• _BRIEF_
Pull out every line from the listing that has the word "links".

[Start of section]

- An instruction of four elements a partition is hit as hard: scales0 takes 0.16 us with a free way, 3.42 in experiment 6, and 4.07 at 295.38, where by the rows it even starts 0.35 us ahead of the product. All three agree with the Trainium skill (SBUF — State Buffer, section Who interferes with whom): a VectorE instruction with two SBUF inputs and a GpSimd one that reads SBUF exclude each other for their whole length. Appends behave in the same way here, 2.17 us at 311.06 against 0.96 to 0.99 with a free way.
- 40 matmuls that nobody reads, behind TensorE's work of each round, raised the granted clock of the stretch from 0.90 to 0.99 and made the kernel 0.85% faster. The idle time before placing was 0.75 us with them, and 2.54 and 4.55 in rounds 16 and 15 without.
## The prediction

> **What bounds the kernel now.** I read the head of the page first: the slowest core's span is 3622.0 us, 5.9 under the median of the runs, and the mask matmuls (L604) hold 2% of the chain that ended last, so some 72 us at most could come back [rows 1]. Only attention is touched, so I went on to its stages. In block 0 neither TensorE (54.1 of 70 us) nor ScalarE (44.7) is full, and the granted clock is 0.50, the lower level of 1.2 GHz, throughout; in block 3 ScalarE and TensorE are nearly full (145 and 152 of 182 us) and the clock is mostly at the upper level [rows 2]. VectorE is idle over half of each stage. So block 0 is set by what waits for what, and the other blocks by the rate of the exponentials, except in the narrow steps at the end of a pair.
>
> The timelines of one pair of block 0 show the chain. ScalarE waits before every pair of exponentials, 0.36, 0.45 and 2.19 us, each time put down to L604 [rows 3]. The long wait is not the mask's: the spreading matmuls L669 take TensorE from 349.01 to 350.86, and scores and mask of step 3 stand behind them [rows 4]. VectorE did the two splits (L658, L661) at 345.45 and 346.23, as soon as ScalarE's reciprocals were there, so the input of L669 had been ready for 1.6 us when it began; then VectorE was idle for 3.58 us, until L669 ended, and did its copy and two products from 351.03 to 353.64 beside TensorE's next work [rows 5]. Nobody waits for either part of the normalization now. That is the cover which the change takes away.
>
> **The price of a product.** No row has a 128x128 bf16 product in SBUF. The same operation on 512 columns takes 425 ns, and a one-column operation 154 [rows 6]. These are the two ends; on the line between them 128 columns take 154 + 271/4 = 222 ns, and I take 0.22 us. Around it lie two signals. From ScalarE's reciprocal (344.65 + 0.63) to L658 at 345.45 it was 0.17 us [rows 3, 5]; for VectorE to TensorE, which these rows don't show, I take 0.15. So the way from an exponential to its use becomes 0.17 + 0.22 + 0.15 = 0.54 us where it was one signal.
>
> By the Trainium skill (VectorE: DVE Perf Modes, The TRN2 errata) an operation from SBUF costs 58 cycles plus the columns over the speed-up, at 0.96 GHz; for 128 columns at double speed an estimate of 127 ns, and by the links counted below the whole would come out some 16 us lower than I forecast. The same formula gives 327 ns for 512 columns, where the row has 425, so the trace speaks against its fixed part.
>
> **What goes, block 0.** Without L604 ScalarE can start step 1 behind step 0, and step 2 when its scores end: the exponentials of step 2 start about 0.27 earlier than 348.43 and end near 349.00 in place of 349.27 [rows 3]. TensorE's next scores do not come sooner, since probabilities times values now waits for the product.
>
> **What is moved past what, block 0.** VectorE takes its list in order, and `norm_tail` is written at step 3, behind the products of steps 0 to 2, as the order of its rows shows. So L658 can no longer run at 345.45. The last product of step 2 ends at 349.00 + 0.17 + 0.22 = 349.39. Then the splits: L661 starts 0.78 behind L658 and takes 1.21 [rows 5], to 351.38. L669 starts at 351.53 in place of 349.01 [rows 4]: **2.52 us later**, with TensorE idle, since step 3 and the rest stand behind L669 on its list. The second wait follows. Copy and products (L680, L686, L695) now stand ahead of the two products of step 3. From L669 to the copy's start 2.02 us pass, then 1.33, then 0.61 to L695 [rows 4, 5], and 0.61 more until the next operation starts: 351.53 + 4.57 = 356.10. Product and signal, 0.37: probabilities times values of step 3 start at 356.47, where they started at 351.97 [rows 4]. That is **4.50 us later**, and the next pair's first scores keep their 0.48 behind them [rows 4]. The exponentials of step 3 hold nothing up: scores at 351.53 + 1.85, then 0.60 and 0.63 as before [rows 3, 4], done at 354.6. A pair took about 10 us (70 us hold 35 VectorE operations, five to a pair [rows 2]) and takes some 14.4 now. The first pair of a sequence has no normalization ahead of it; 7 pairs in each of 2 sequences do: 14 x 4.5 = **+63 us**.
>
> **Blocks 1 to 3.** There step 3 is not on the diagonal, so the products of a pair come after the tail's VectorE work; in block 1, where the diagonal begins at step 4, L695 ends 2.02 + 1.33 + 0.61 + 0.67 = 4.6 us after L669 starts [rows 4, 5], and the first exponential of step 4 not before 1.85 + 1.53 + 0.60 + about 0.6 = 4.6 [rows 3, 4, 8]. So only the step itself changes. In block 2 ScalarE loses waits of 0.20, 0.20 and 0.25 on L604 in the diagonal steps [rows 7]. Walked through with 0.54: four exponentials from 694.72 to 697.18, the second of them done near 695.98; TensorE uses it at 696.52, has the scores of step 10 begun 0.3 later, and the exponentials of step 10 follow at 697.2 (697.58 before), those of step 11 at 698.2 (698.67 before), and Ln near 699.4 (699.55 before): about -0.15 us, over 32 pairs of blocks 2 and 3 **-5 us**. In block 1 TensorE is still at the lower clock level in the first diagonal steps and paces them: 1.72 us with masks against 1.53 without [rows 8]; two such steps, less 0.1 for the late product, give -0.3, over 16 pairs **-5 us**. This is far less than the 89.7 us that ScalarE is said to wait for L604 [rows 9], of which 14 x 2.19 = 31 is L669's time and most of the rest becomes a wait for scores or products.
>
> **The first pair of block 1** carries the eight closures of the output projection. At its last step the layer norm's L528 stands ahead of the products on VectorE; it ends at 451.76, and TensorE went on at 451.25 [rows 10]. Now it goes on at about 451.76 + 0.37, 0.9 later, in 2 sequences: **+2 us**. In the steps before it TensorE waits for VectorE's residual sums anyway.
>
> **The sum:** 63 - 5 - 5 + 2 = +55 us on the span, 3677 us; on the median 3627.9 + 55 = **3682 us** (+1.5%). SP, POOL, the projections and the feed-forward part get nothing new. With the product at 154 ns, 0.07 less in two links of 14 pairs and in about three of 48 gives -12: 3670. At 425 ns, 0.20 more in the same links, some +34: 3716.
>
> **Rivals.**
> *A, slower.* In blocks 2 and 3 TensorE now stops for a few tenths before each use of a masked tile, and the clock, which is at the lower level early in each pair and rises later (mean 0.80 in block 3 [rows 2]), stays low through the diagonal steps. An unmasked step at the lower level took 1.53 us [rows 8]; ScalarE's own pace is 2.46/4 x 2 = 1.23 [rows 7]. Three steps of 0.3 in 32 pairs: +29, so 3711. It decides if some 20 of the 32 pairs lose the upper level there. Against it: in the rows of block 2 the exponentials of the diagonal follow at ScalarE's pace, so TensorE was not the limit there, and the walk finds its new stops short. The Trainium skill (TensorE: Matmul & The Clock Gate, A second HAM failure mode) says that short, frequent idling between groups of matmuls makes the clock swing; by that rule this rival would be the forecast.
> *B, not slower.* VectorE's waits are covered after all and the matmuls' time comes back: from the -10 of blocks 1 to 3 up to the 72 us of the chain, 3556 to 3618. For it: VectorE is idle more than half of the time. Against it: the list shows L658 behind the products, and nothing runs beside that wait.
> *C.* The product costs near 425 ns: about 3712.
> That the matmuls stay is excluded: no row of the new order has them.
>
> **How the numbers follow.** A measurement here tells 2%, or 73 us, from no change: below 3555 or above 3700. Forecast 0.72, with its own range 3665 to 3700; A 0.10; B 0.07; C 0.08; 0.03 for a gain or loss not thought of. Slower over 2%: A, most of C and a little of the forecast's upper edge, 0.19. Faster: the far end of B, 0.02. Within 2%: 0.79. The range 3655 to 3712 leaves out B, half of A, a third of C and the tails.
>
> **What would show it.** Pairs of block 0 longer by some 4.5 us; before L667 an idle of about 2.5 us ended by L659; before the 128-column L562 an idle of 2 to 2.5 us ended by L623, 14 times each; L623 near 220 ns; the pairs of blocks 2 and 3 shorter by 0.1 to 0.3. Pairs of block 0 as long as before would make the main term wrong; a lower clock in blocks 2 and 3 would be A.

[End of section]

• _EXPECTED ANSWER_
> By the Trainium skill (VectorE: DVE Perf Modes, The TRN2 errata) an operation from SBUF costs 58 cycles plus the columns over the speed-up, at 0.96 GHz; for 128 columns at double speed an estimate of 127 ns, and by the links counted below the whole would come out some 16 us lower than I forecast. The same formula gives 327 ns for 512 columns, where the row has 425, so the trace speaks against its fixed part.
> **The sum:** 63 - 5 - 5 + 2 = +55 us on the span, 3677 us; on the median 3627.9 + 55 = **3682 us** (+1.5%). SP, POOL, the projections and the feed-forward part get nothing new. With the product at 154 ns, 0.07 less in two links of 14 pairs and in about three of 48 gives -12: 3670. At 425 ns, 0.20 more in the same links, some +34: 3716.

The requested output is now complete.